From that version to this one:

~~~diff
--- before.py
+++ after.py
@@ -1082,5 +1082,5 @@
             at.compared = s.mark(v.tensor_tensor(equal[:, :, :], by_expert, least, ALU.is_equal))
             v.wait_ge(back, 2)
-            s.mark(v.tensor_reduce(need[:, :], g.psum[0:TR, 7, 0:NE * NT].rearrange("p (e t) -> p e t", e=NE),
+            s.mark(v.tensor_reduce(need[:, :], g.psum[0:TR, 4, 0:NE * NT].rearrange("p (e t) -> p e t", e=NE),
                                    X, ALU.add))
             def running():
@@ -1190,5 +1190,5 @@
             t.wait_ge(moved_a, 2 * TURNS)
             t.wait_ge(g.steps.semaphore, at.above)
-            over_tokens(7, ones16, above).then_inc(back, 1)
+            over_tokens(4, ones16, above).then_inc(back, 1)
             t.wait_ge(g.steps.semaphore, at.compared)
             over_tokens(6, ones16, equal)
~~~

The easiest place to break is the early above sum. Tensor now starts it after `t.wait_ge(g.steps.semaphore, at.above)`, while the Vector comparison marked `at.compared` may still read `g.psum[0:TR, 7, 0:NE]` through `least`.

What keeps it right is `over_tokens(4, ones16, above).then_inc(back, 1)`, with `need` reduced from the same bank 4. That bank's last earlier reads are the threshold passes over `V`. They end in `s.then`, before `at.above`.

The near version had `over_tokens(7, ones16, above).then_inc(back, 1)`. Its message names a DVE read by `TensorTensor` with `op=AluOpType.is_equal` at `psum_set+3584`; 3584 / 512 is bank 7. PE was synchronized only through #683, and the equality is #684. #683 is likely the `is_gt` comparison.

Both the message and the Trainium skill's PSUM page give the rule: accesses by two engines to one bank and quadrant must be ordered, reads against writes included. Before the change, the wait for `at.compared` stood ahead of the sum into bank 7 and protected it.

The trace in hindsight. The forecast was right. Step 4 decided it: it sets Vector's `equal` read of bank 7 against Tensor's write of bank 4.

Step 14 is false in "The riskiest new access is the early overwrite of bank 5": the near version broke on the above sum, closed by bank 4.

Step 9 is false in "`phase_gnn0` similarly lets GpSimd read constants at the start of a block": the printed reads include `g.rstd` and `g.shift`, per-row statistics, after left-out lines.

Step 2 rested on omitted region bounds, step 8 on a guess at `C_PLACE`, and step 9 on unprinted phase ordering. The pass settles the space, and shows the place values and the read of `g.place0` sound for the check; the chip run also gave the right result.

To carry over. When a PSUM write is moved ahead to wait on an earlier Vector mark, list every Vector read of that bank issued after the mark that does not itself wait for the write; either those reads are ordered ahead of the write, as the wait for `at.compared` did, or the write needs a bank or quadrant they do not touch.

··········

In the material above, the line with "Step 2 rested" marks the start. Print it and every line after it through the last, exactly.

Step 2 rested on omitted region bounds, step 8 on a guess at `C_PLACE`, and step 9 on unprinted phase ordering. The pass settles the space, and shows the place values and the read of `g.place0` sound for the check; the chip run also gave the right result.

To carry over. When a PSUM write is moved ahead to wait on an earlier Vector mark, list every Vector read of that bank issued after the mark that does not itself wait for the write; either those reads are ordered ahead of the write, as the wait for `at.compared` did, or the write needs a bank or quadrant they do not touch.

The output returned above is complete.